- _WHAT YOU ARE ASKED TO DO_
Find the lines in these entries that include the word "wrong" and state how many there are, with no other words.

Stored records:
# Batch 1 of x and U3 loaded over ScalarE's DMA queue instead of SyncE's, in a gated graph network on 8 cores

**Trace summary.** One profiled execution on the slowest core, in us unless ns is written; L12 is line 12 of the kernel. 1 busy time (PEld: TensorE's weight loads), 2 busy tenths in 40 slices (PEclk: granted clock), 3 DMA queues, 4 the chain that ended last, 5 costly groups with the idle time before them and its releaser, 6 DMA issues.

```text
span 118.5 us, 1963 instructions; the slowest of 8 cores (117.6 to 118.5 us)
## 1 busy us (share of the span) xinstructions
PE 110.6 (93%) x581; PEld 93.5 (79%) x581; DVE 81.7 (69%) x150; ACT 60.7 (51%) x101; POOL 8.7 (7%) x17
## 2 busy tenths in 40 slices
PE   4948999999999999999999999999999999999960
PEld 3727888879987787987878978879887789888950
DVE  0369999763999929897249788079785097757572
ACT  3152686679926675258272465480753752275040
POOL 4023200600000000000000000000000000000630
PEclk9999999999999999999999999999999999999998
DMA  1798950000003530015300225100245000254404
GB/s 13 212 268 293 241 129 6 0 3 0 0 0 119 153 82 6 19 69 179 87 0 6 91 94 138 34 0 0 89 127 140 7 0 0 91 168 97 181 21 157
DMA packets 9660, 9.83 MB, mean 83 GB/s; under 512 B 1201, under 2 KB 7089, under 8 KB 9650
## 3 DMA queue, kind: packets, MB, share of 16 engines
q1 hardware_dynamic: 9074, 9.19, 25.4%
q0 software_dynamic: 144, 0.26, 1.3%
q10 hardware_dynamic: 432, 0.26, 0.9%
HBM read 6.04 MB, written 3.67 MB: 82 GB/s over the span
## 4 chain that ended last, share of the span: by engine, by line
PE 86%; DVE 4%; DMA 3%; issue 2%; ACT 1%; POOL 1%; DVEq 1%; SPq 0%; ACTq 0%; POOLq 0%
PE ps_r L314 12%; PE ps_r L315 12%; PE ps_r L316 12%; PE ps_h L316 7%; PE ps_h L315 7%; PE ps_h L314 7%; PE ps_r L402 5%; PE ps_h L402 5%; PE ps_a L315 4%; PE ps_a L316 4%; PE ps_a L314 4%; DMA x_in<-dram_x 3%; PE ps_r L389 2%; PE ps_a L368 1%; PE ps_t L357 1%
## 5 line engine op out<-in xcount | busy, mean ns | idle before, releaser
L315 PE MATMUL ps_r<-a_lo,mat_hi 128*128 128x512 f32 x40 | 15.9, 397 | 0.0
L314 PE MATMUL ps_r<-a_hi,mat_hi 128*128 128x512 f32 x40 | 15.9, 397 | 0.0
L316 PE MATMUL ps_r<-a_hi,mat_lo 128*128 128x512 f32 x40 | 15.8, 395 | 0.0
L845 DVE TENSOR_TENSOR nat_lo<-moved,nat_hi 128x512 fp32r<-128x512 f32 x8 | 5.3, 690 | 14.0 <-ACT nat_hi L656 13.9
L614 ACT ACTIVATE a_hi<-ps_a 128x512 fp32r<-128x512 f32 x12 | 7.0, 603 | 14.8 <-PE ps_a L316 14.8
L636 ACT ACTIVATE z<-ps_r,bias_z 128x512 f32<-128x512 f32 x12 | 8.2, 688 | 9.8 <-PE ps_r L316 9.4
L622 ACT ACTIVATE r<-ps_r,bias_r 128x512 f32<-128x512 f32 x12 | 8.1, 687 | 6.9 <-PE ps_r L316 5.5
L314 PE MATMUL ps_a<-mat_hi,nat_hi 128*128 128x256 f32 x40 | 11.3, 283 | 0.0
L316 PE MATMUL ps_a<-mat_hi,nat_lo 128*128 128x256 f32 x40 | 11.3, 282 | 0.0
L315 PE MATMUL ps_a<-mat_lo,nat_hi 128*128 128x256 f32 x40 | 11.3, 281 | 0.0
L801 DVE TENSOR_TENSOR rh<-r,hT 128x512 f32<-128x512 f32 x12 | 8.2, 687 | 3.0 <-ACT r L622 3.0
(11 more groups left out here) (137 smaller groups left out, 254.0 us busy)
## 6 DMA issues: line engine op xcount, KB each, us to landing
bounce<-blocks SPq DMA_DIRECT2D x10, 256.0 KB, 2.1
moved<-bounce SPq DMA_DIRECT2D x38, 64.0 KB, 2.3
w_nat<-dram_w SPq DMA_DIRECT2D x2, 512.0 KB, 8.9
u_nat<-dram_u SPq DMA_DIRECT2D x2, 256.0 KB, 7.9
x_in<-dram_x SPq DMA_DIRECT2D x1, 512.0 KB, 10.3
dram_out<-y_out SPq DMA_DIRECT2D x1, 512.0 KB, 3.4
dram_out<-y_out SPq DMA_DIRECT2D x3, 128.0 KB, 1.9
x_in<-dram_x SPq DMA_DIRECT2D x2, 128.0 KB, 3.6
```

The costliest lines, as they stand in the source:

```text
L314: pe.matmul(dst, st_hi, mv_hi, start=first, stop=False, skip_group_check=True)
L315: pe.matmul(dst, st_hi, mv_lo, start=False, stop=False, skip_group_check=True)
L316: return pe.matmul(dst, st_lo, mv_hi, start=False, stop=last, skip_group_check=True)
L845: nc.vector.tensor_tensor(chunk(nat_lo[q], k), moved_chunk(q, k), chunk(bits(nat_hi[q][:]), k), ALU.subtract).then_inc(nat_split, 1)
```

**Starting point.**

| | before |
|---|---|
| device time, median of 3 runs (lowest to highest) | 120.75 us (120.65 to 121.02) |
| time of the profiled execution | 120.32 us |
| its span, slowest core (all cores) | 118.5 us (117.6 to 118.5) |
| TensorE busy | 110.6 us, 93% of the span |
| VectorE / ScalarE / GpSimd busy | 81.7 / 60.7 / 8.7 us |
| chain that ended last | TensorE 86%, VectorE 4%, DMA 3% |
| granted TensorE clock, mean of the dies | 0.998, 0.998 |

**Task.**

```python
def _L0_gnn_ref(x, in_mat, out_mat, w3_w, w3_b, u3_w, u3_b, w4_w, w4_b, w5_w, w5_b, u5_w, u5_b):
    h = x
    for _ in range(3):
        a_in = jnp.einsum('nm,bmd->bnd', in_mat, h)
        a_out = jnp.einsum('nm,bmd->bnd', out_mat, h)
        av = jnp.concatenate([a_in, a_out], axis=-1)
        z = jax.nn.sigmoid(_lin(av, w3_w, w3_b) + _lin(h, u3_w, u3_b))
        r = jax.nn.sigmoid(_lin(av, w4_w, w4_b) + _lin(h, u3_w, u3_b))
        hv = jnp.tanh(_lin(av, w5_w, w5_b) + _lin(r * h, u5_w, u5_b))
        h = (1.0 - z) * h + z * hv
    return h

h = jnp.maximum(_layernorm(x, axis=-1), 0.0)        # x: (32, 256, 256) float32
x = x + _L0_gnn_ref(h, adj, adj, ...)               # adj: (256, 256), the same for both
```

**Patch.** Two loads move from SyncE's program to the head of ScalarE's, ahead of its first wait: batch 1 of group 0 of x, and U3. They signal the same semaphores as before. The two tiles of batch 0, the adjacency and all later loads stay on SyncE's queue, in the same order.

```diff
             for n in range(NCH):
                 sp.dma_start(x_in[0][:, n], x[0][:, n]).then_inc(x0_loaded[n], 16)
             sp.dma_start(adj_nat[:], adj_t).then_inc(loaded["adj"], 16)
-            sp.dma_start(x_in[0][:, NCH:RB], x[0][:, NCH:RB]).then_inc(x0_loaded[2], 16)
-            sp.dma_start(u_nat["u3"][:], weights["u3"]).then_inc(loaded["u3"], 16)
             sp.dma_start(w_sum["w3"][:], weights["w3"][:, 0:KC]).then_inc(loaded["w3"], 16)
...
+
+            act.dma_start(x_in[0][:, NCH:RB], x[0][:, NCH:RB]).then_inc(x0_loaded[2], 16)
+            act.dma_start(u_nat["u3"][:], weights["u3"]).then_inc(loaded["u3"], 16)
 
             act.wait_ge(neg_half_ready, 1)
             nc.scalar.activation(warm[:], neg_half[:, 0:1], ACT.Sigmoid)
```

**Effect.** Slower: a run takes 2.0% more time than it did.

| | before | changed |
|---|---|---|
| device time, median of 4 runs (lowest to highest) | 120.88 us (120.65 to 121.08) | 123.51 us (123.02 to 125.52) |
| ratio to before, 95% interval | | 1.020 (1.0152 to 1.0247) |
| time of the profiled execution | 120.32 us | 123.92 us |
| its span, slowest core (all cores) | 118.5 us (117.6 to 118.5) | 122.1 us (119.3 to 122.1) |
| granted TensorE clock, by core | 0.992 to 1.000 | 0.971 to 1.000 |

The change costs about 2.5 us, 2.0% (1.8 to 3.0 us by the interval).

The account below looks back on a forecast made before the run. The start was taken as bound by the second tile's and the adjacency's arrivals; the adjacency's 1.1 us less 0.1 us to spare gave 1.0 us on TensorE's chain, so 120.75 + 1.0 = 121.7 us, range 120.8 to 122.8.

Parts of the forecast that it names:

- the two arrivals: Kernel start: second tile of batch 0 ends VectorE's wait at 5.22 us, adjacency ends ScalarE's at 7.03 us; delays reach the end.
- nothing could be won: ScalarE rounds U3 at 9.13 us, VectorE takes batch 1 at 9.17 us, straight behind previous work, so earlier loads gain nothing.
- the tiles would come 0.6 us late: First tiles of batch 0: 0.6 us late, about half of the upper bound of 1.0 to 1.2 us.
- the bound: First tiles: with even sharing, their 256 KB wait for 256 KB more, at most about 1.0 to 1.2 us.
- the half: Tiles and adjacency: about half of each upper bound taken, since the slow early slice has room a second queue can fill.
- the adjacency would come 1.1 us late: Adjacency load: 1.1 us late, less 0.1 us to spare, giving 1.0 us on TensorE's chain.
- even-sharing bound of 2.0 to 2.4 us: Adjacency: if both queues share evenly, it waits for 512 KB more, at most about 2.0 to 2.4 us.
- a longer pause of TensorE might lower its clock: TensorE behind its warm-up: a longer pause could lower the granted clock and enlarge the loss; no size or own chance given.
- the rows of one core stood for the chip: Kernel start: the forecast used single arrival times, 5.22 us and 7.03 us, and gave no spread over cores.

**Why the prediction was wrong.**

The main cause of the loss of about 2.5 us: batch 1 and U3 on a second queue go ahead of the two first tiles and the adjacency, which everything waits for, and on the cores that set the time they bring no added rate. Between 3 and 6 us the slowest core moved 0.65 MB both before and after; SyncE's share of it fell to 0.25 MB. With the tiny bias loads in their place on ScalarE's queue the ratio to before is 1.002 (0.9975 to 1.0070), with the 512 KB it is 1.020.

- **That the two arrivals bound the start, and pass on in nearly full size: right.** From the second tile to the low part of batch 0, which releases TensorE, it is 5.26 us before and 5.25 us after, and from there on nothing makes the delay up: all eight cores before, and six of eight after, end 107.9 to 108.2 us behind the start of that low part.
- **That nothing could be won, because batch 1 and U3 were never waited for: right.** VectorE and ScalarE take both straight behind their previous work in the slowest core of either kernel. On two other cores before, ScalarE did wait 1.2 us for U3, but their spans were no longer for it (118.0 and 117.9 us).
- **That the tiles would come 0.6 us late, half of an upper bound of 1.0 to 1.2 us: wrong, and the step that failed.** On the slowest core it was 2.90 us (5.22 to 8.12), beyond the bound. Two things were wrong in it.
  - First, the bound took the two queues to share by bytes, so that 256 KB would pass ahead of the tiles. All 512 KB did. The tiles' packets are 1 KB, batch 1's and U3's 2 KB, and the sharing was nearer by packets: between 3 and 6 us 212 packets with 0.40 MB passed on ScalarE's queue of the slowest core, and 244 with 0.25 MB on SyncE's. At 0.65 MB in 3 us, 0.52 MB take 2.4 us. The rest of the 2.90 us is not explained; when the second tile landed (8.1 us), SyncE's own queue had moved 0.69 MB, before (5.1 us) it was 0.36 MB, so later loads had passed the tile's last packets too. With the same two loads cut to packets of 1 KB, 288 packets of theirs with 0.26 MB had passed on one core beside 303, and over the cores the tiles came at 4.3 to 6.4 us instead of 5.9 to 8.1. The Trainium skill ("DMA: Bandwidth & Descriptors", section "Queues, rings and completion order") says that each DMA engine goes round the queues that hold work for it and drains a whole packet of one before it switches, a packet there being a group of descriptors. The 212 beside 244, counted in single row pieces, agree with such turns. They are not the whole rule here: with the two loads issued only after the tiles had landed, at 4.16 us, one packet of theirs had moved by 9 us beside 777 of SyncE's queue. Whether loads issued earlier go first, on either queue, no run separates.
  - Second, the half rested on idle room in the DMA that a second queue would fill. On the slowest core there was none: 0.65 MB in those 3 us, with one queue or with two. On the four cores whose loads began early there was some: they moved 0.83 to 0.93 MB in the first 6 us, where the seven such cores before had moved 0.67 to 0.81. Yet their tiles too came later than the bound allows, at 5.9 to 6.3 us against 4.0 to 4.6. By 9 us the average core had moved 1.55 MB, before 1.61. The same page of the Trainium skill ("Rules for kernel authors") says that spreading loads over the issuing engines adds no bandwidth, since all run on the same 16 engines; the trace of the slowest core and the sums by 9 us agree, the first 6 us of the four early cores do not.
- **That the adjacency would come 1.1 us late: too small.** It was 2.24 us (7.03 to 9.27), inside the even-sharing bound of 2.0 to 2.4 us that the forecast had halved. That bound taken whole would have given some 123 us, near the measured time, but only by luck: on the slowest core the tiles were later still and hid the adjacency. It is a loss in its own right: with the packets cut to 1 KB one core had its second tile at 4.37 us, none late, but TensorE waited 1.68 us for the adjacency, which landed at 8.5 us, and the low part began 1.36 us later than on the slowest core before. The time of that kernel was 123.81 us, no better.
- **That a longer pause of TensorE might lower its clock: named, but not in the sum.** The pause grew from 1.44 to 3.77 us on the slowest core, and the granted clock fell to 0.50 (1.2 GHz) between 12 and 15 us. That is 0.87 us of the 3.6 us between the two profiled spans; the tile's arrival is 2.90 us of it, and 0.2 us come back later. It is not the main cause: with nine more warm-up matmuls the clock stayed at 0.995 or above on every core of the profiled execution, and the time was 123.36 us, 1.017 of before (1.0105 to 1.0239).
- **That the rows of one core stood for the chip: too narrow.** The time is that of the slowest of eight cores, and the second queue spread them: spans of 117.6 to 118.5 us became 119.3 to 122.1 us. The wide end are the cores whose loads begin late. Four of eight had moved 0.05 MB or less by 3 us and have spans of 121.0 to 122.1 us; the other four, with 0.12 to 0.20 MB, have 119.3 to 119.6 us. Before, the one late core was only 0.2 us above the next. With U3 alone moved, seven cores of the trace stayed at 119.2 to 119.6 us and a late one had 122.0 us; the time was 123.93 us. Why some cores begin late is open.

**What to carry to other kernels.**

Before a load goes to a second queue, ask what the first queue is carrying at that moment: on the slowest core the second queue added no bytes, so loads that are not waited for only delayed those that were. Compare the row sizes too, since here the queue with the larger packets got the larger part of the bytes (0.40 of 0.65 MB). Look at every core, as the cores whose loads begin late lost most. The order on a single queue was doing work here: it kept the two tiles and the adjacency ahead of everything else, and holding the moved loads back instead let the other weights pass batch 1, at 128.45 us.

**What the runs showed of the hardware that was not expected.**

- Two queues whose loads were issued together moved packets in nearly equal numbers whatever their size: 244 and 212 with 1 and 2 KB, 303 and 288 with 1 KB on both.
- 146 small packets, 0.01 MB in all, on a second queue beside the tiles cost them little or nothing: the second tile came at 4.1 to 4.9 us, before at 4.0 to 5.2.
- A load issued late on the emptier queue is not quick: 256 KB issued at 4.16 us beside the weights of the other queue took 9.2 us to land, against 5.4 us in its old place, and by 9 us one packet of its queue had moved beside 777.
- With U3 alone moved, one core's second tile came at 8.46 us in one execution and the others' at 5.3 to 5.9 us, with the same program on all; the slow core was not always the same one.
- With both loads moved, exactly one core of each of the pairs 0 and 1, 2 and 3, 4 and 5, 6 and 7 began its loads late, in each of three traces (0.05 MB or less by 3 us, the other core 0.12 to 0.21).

- _ANSWER SPACE_
2